Try it> In the listing below, locate the line containing "Lsum = carve([2 * P])" and the line containing "bank[6]), (bank[7], bank[4])]". Output both of them and every line between, exactly as written, and nothing more.

Data section>
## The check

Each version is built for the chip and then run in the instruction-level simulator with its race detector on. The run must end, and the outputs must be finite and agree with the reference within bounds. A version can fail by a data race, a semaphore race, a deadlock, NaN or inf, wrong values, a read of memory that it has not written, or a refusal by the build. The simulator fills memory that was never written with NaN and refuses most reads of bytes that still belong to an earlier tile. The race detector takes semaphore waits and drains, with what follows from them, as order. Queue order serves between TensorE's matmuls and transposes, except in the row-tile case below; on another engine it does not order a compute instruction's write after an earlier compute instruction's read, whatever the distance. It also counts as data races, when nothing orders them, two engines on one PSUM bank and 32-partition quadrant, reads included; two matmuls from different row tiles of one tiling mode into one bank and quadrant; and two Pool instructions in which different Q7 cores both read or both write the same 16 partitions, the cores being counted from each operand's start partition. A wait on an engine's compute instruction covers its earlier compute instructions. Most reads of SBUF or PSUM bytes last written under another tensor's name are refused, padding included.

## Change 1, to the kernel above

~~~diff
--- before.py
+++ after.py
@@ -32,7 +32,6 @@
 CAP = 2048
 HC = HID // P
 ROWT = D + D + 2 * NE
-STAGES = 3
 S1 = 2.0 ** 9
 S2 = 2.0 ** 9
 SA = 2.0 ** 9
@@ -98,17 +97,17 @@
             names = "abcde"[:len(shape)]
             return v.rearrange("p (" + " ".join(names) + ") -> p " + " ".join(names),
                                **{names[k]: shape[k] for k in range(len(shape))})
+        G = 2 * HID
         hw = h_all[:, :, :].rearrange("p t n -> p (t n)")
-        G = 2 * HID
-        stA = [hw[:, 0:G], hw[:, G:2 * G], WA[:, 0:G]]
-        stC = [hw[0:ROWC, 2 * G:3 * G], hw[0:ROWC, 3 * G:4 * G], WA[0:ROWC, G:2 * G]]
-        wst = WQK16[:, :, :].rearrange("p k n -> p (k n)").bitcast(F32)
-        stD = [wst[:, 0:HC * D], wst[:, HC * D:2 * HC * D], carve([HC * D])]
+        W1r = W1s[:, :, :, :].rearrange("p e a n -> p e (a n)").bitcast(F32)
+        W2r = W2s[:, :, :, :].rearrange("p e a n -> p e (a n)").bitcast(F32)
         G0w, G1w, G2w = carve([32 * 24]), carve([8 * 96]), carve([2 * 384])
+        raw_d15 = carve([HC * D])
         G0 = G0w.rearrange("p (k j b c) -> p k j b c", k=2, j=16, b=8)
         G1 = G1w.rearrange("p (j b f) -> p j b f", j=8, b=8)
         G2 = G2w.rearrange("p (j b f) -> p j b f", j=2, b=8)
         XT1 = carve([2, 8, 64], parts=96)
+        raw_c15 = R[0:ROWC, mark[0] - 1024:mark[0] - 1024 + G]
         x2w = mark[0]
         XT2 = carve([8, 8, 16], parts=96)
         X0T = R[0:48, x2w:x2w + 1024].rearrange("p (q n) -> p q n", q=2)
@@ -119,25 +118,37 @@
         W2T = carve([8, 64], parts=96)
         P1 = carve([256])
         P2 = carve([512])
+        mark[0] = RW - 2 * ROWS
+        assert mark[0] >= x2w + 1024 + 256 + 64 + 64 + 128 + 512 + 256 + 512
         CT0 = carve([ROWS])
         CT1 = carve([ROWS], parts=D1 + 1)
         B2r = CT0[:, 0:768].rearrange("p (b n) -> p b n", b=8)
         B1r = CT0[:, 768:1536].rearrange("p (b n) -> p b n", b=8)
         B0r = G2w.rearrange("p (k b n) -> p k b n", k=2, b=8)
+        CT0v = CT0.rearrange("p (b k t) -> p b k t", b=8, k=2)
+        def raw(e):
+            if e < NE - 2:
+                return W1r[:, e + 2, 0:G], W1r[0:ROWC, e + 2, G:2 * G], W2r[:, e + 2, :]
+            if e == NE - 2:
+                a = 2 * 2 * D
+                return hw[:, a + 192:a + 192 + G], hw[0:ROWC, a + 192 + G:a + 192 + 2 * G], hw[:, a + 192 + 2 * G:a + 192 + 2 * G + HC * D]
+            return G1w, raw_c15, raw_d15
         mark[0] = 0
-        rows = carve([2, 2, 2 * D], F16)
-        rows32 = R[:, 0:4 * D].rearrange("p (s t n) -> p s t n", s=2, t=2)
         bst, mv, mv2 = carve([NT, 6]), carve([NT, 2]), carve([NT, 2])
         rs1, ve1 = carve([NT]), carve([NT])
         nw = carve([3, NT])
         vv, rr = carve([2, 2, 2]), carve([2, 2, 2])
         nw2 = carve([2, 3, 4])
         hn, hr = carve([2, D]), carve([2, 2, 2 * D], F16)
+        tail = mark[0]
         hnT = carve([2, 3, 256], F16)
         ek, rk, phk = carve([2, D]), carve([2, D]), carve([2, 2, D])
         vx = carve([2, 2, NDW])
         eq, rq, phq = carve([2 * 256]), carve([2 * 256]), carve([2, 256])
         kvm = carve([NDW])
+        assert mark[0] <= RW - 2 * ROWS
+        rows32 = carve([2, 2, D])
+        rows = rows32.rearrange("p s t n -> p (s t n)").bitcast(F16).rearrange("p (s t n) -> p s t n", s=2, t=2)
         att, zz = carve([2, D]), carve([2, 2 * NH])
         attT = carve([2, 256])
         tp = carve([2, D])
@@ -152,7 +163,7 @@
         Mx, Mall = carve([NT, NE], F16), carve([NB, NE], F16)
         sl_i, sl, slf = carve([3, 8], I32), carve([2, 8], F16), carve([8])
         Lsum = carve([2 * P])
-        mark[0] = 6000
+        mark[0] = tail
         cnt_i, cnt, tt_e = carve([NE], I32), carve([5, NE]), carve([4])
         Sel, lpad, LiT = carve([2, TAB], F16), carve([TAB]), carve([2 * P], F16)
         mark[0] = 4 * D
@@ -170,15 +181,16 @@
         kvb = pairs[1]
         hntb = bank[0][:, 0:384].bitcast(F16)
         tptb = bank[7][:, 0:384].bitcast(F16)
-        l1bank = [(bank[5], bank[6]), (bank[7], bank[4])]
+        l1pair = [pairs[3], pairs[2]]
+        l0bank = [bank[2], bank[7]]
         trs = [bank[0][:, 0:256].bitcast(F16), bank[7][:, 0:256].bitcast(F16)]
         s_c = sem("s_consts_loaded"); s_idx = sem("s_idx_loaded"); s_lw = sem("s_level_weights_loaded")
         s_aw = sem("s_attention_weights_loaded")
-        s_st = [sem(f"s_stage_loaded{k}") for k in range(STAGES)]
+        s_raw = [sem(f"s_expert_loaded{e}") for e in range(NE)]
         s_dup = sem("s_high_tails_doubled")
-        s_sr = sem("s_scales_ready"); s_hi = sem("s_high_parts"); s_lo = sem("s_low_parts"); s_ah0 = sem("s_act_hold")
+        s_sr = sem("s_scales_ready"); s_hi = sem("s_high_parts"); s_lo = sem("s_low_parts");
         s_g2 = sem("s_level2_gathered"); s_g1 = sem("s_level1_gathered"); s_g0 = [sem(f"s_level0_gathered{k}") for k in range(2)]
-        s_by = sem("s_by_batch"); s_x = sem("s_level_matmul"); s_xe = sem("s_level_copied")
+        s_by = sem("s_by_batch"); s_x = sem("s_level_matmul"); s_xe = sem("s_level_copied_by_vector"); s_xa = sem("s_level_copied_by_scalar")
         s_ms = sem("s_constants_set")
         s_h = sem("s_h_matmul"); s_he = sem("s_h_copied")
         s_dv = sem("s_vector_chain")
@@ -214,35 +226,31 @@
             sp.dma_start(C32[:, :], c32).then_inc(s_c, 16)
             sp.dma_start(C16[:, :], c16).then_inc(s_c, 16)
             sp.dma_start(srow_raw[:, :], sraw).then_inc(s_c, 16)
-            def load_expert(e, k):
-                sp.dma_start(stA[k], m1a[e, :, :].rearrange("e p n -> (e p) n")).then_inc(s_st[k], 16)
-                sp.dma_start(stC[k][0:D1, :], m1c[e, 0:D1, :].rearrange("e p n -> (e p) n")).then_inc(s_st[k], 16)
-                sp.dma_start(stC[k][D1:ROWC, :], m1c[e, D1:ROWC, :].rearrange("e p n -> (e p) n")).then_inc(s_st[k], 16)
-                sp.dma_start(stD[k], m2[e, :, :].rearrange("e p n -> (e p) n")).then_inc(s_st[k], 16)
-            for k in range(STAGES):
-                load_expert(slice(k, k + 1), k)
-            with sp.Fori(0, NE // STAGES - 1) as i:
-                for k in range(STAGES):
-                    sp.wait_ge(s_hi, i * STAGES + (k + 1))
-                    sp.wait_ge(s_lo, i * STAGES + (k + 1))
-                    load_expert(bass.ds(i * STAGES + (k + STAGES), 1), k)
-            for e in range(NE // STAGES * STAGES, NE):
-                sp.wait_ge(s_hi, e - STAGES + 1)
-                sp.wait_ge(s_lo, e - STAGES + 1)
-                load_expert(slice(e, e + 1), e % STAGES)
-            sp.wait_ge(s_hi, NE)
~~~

Answer to the exercise>
         Lsum = carve([2 * P])
-        mark[0] = 6000
+        mark[0] = tail
         cnt_i, cnt, tt_e = carve([NE], I32), carve([5, NE]), carve([4])
         Sel, lpad, LiT = carve([2, TAB], F16), carve([TAB]), carve([2 * P], F16)
         mark[0] = 4 * D
@@ -170,15 +181,16 @@
         kvb = pairs[1]
         hntb = bank[0][:, 0:384].bitcast(F16)
         tptb = bank[7][:, 0:384].bitcast(F16)
-        l1bank = [(bank[5], bank[6]), (bank[7], bank[4])]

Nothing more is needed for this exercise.